Aberration correction by nonlinear beam mixing: generation of a pseudo point sound source.

Nonlinear beam mixing with microbubbles was explored to create a pseudo point source for aberration correction of therapeutic ultrasound. A damping coefficient for a bubble driven by a dual frequency sound field was derived by revisiting Prosperetti's linearized damping model. As a result, the overall damping term for dual frequency was obtained by linear summation of two damping terms for each frequency. The numerical simulation based on the bubble model suggests that the most efficient size range to generate a 1 MHz frequency from 4 MHz and 5 MHz sound sources is 2.6 to 3.0 microm. Furthermore, this size range constitutes the primary distribution of a specific ultrasound contrast agent. When a chamber of 0.1% of the diluted agent is sonified by 4 MHz and 5 MHz sound beams with 80 degrees incident angle between them, an approximately 100 Pa, 1 MHz difference frequency signal can be measured approximately 10 cm away. In addition, the received 1 MHz difference frequency signal shows omni-directional characteristics, even though the overlap zone of the two sound beams is on the order of the difference frequency wavelength. Therefore, the induced sound source can be considered as a pseudo point source and is expected to be useful for aberration correction for therapeutic ultrasound.

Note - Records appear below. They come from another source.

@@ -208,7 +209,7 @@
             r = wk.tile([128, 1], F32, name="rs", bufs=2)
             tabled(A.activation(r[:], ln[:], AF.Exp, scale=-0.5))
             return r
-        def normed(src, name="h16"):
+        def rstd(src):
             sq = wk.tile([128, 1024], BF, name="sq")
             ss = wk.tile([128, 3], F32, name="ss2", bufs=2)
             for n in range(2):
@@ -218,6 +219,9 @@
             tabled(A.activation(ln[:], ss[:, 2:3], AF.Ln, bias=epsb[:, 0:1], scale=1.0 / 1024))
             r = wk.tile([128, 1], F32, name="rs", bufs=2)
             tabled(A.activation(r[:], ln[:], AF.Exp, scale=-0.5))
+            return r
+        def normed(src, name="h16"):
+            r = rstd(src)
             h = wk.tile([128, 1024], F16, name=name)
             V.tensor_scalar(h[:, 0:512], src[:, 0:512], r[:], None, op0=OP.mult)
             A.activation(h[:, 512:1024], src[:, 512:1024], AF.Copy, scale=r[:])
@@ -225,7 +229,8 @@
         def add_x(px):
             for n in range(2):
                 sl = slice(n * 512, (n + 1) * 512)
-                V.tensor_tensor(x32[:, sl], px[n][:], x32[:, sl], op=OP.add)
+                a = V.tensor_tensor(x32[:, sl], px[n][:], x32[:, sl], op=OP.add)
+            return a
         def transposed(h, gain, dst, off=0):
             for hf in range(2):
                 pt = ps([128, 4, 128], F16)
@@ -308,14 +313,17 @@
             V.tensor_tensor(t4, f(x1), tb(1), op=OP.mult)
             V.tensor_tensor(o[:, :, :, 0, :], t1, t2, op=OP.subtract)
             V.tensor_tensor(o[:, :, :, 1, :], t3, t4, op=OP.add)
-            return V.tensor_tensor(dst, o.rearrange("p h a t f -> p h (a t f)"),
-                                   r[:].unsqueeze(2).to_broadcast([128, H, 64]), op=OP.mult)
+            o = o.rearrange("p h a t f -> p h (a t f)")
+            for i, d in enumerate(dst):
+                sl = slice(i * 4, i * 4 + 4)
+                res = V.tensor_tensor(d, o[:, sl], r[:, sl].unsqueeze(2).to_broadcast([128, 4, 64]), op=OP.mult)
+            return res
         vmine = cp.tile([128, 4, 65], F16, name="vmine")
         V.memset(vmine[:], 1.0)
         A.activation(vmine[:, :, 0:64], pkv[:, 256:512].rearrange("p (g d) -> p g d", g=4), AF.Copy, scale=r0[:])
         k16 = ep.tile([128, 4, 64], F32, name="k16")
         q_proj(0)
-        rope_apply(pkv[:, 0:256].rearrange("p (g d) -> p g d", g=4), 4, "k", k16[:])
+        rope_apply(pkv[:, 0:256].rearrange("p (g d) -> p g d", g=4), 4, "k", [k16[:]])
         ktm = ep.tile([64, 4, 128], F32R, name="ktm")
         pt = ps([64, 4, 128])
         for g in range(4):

Effects of contrast agent infusion rates on thresholds for tissue damage produced by single exposures of high-intensity ultrasound.

Stabilized microbubble ultrasound contrast agents (UCA) have potential to aid tissue ablation during ultrasound surgery by enhancing both cavitational and thermal damage mechanisms. Previously, we showed UCA infused at a rate of 1 microL/kg/min prior to ultrasound exposure could reduce the total energy required to produce tissue damage by up to two orders of magnitude. In this paper, we evaluate thresholds for macroscopic tissue damage with UCA infusion rates (IR) of 0.1, 0.3, 1, 3, and 10 microL/kg/min to determine IR potentially effective for ultrasound therapy. Canine kidneys were surgically externalized and insonified with single exposures of focused ultrasound. Incident exposures were 1.44 MHz tone bursts, either 250 ms in duration with intensity between 500 W/cm2 and 3200 W/cm2, or 100 micros to 1 s in duration with intensity equal to 3200 W/cm2. Probabilities of tissue damage occurrence were determined for each set of exposure conditions (intensity, duration, and IR). A threshold intensity and threshold duration, defined as the quantities for which tissue damage occurred with probability equal to 0.5, were estimated for each IR. Results show that, as IR increased from 0.1 to 10 microL/kg/min, the threshold intensity decreased by up to a factor of 3, and threshold duration decreased by up to a factor of 200. Microbubble introduction at IR up to 10 microL/kg/min thus may be effective in aiding ultrasound therapy.